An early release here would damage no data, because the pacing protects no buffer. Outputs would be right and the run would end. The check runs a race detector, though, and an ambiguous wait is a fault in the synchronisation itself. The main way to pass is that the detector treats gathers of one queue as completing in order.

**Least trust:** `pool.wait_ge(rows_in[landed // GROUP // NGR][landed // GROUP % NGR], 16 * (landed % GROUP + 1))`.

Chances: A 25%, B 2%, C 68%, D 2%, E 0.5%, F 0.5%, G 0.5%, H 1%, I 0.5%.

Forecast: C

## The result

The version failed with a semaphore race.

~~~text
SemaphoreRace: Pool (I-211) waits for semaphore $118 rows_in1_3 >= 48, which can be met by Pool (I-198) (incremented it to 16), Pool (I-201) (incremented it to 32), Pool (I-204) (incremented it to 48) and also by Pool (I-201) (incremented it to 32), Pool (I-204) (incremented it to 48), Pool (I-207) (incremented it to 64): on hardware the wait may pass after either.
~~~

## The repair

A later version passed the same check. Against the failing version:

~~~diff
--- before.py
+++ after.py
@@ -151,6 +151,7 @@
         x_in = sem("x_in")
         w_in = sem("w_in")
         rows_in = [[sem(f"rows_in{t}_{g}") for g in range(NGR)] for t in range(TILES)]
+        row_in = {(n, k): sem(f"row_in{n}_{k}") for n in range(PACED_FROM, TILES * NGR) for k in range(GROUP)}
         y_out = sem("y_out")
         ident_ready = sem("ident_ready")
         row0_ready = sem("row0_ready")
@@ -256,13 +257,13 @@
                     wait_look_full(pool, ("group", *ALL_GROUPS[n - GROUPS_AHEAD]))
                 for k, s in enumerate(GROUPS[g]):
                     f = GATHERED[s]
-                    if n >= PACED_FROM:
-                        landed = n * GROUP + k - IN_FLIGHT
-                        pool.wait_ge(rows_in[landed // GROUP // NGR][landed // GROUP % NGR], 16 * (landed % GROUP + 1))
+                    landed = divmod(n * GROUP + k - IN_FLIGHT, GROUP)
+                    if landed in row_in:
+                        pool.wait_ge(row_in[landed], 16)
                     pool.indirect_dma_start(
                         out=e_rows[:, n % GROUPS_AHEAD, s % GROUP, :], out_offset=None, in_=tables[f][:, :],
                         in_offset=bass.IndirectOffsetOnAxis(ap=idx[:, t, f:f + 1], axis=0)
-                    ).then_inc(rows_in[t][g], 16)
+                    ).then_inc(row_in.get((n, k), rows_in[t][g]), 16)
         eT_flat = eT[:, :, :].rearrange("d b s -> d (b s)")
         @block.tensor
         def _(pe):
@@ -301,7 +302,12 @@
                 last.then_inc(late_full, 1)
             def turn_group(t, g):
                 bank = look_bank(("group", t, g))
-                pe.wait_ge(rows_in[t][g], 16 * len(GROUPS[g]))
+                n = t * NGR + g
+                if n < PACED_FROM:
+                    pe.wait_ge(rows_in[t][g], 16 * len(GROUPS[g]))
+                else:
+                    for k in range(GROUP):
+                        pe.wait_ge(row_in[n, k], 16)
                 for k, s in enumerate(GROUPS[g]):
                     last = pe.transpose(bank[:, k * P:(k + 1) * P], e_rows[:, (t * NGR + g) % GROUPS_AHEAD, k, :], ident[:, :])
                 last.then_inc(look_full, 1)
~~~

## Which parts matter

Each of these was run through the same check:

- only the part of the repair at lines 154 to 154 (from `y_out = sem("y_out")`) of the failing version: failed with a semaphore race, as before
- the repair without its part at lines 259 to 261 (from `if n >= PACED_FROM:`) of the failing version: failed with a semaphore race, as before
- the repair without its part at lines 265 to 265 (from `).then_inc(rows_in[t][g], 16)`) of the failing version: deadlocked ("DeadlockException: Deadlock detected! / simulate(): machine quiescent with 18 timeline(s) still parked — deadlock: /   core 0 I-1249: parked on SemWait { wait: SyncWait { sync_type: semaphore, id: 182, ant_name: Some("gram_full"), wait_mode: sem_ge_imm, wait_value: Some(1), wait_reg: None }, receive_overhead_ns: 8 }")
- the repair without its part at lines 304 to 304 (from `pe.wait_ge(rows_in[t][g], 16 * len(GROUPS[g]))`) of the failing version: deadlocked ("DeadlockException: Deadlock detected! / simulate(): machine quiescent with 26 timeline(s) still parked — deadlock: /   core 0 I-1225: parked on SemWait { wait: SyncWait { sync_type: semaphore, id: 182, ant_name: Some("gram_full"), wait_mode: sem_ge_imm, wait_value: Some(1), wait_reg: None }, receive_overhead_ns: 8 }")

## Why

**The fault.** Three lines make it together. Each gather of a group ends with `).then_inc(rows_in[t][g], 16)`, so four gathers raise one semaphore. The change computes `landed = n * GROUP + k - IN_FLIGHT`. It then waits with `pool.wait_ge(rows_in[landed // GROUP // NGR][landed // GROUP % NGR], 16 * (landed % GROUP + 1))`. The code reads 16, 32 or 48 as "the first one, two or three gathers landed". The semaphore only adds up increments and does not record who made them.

What is required - Retype word for word everything in the listing above from the line that holds "## The repair" down to the line that holds "t in range(TILES)]". Keep both end lines and leave out the rest.

Task answer -
## The repair

A later version passed the same check. Against the failing version:

~~~diff
--- before.py
+++ after.py
@@ -151,6 +151,7 @@
         x_in = sem("x_in")
         w_in = sem("w_in")
         rows_in = [[sem(f"rows_in{t}_{g}") for g in range(NGR)] for t in range(TILES)]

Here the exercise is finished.